御老爺唾沫星子亂飛,“你懂個屁!你懂你不給我取老婆生孩子,成天跟一群狐朋狗友尋歡作樂,你要尋歡作樂也就罷了,你看看人家杜家莊的小兒子,人家就是去煙花柳巷風流也能搞大花魁的肚子,你行嗎?”

御哥磕著瓜子,吐出瓜子皮,呸。搖頭,“我不行。”

御老爺看他那吊兒郎當的樣就想上前抽他。

御哥笑眯眯的往旁邊一跳,“我不行有行的啊!”他可是老小,上面一群,傳宗接代的任務哪輪得到他?

“誰行?”御老爺哼道。

“我大哥。”“你大哥出家了,你個混球,哪壺不開提哪壺。”

“我二哥。”“我看你是活膩歪了,你公主嫂子到現在沒懷上,話讓你二哥聽了去,皮扒了你。”
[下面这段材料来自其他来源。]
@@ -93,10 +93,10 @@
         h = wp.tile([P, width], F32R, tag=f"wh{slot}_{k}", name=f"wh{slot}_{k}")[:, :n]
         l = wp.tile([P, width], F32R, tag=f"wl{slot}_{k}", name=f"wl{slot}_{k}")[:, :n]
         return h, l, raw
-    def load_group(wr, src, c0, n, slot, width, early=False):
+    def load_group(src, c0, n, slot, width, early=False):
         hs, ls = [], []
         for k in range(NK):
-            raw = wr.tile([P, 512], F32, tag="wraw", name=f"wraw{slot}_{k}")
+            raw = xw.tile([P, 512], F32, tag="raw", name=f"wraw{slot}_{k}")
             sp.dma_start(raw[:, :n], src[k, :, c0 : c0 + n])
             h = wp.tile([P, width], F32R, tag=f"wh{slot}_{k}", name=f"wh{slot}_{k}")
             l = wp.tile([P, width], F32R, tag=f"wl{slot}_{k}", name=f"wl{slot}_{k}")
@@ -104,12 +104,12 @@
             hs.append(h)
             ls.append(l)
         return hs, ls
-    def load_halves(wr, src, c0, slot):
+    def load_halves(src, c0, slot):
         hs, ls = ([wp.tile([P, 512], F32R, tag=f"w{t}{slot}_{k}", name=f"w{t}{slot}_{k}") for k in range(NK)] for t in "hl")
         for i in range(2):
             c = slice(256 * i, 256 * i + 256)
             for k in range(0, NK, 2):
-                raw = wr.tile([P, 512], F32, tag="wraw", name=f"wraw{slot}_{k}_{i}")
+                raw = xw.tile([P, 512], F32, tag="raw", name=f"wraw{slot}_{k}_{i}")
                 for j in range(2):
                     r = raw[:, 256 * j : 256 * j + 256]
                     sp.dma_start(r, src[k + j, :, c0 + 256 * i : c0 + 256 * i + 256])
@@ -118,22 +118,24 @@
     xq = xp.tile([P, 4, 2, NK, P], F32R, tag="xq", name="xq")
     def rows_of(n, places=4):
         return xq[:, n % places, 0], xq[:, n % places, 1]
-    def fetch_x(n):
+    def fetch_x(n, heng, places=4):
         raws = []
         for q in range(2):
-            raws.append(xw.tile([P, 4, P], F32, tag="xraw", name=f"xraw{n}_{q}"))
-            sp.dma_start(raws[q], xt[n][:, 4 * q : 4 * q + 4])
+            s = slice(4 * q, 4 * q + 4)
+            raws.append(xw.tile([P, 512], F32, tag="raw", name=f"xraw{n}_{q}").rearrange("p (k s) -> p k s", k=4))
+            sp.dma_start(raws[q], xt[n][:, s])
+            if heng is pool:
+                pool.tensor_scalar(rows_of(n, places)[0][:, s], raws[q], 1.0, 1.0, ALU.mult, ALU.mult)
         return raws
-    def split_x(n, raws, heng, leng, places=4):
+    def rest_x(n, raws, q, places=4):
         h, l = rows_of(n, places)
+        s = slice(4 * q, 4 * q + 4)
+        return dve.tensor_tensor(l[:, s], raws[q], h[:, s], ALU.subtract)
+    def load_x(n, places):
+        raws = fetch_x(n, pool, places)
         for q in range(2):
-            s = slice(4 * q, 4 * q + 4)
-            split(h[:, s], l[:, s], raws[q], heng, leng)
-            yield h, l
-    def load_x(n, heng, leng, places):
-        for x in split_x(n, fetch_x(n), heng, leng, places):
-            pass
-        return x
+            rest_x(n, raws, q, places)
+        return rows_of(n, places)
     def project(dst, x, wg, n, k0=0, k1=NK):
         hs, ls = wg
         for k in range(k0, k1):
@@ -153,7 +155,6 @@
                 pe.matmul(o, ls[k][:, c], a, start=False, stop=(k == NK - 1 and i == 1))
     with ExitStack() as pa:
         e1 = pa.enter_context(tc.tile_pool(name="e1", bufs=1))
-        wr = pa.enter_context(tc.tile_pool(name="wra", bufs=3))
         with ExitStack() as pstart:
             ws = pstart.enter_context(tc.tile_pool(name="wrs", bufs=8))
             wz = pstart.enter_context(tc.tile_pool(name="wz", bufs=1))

“那我三哥總行吧?健健康康的。”“你三哥在邊防打仗,你去把他弄回來我就不逼你。”

御哥心想,開什麼玩笑,三哥打仗是皇上派出去的,我是誰?天皇老子啊!我讓他回來,還不如我滾過去呢,順便逃難,逃逼親的難。

誰逼我,我跟誰急 2

“我四哥。”他無語了。“你四哥死了。”御老爺當場老淚橫流,他的兒啊,白髮人送黑髮人,他活的憋屈啊!

御哥一看,撒腿就跑,慢一步肯定被老爺子當場活捉不哭到後半夜不會放過他,他也不敢再提他五哥了。

天生絕頂的經商料,不愛女裝愛男裝,守著一個清秀的未來狀元郎,鐵了心的斷子絕孫。

有時候御老爺在前廳罵,御哥就在書房裡罵:“一、二、三、四、五,全是紙老虎,老婆孩子搞不到,破爛攤子讓他挑!”